The portion of our teeth that extends through the gums is called the crown of the tooth or the natural clinical crown. Often people confuse the natural crown with an artificial crown or cap. Technically, most people have 32 crowns in their mouth.
When most people talk about crowns, they mean an artificial crown. When a natural tooth is badly decayed, is broken or cracked, or has been filled and re-filled multiple times with frequent failure, your dentist may recommend a crown.
In this case, the crown is an artificial covering over our natural crown. The decay is removed, and the remaining natural crown is reduced in size to make room for the new artificial crown. For most teeth, a local dental anesthetic is used to make the procedure very comfortable and pain-free.
Often there is too much tooth that is missing from the original decay or fracture. The new crown needs a firm, solid foundation to rest upon so your dentist may place a build-up first.
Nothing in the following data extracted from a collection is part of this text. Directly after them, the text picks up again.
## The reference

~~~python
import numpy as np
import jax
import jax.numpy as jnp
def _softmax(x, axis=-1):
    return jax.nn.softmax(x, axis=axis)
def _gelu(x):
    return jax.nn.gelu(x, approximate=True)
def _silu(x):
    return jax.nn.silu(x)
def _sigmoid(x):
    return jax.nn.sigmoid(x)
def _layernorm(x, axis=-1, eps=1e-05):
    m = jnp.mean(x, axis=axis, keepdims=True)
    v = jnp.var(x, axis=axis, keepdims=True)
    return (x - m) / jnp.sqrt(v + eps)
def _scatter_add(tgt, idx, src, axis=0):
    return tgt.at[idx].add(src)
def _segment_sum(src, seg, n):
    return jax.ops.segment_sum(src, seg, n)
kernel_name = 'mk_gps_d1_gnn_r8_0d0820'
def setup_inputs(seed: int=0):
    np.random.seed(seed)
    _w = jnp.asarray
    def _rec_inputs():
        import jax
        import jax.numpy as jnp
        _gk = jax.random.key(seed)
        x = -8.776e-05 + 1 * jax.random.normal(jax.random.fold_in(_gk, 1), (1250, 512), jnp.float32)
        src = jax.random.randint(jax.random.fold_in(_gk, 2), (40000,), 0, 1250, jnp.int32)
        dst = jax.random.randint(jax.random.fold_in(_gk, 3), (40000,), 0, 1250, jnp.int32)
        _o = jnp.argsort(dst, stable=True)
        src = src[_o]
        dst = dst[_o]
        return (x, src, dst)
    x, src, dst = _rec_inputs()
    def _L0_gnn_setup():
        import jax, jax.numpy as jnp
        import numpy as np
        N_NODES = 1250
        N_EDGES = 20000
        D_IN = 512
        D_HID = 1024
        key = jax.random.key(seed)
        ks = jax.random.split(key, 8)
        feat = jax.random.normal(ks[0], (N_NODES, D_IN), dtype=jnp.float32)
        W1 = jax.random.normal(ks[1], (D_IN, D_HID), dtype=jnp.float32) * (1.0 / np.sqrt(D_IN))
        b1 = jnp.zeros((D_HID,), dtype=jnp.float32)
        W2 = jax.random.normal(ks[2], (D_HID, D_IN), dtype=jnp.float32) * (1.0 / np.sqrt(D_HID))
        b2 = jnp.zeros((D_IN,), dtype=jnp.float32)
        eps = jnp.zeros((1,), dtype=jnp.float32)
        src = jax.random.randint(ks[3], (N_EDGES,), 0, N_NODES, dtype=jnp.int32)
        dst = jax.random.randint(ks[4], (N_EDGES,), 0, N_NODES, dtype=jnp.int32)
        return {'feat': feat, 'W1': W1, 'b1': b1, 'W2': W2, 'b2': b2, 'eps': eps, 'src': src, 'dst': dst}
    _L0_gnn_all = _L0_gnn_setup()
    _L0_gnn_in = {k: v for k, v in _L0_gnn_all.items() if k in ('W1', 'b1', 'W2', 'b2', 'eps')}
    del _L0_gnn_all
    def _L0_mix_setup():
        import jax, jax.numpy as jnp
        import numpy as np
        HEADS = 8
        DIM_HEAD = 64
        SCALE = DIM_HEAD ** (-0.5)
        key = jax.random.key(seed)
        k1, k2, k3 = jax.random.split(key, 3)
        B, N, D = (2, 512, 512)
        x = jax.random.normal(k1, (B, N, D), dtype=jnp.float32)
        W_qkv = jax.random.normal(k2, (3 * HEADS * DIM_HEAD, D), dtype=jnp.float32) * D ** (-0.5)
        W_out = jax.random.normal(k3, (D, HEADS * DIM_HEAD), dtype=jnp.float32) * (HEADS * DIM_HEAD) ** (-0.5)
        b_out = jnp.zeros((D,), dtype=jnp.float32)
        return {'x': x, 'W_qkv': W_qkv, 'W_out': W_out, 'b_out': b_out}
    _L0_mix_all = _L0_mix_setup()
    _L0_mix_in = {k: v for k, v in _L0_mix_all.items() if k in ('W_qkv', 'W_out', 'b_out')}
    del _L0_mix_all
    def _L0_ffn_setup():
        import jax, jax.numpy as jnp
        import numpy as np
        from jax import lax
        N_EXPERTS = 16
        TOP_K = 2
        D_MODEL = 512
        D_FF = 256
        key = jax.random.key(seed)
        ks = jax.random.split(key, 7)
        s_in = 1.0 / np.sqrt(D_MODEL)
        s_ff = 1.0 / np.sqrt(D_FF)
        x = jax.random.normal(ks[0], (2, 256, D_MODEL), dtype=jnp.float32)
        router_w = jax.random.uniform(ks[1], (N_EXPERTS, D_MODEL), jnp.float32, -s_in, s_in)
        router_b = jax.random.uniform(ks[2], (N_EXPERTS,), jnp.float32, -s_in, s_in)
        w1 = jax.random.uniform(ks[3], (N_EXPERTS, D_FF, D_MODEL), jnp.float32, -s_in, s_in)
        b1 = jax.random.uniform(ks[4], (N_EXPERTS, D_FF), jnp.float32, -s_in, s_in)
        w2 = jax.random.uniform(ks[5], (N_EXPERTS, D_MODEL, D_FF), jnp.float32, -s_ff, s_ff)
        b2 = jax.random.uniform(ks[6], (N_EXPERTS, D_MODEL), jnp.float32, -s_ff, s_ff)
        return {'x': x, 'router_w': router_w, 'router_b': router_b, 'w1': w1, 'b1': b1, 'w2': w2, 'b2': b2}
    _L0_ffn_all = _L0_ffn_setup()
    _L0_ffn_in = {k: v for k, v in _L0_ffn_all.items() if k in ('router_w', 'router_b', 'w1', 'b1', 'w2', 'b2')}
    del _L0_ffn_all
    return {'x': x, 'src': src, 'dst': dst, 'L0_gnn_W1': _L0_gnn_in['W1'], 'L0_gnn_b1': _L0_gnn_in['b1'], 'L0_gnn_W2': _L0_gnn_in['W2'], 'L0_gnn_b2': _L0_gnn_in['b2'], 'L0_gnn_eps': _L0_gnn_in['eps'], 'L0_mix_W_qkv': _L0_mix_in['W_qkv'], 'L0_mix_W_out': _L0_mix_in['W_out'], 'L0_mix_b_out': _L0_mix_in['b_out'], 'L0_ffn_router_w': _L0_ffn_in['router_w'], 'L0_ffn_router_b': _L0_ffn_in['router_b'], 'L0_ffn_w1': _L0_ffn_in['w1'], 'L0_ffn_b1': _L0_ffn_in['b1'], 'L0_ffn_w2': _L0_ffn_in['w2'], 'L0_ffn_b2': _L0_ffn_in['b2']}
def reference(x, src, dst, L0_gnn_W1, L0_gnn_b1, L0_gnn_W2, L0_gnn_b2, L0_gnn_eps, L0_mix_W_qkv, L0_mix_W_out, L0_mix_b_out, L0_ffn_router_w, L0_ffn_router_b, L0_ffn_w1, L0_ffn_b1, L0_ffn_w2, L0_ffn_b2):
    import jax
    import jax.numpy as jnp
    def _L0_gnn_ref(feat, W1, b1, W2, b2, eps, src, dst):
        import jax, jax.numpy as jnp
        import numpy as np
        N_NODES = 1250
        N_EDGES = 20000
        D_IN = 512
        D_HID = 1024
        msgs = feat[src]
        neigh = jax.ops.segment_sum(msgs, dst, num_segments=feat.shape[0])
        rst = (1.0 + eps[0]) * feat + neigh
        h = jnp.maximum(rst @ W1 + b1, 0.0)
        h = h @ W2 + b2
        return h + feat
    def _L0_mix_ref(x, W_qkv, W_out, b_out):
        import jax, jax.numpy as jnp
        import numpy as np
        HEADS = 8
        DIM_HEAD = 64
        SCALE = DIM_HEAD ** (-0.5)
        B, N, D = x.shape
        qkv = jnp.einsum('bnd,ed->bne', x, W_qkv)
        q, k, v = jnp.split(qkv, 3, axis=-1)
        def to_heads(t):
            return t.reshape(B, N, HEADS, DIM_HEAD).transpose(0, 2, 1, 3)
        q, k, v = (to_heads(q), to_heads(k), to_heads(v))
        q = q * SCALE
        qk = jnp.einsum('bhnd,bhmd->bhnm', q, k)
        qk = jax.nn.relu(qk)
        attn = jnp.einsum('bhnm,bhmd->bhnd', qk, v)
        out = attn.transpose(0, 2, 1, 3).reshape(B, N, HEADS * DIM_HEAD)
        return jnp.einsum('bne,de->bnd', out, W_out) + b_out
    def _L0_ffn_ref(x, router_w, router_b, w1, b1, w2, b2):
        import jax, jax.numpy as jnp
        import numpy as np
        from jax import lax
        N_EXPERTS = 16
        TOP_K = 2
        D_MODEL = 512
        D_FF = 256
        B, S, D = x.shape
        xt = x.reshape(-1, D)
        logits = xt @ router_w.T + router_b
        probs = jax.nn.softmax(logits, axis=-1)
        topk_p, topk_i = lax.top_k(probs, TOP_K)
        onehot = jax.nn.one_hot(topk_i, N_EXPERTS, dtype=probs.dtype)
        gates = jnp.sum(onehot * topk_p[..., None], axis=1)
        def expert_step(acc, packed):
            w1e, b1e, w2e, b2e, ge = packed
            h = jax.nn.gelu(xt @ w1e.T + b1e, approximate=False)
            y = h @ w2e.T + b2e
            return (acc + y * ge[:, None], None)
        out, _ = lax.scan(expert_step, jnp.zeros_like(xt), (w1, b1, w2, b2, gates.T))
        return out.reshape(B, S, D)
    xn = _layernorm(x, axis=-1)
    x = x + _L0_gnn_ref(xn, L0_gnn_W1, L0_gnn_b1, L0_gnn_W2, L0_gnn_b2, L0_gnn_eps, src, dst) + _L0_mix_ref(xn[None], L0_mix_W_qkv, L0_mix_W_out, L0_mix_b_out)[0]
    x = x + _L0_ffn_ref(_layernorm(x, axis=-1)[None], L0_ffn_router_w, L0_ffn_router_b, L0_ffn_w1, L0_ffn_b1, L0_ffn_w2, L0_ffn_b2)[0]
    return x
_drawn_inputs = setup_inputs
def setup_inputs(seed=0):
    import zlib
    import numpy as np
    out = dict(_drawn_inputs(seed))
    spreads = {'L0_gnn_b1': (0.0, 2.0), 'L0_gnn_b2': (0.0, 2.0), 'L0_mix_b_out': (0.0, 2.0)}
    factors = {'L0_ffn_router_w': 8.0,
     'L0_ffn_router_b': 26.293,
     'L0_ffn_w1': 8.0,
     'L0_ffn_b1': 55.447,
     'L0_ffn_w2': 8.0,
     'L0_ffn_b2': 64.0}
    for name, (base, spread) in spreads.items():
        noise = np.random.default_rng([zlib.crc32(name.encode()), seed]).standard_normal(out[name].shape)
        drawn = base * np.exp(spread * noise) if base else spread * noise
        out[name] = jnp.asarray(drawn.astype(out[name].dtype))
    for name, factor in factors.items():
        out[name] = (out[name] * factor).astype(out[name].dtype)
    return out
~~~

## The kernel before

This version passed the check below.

The build-up is a restorative material that reshapes the remaining tooth for ideal contours, shape, and size so the new crown can fit ideally over the remaining tooth and build up.
The build-up material is often composite which is bonded to the tooth.
Traditionally after the tooth, as been prepared, an impression or model of the area is taken and is sent to a dental lab where the new crown is fabricated. The crown can be made of any combination of base metals (nickel), gold, palladium, and porcelain.
While less expensive, crown made of base metals are not recommended. One main clinical advantage of the all-porcelain crown is that an x-ray will go through the crown revealing any future decay. All metal or porcelain fused to metal crowns block the x-rays, often masking hidden decay.
A lab-made crown can sometimes take several weeks to make. During that time a temporary plastic crown covers the prepared tooth. This is cemented in place using a temporary cement to facilitate easy removal when the permanent crown is ready.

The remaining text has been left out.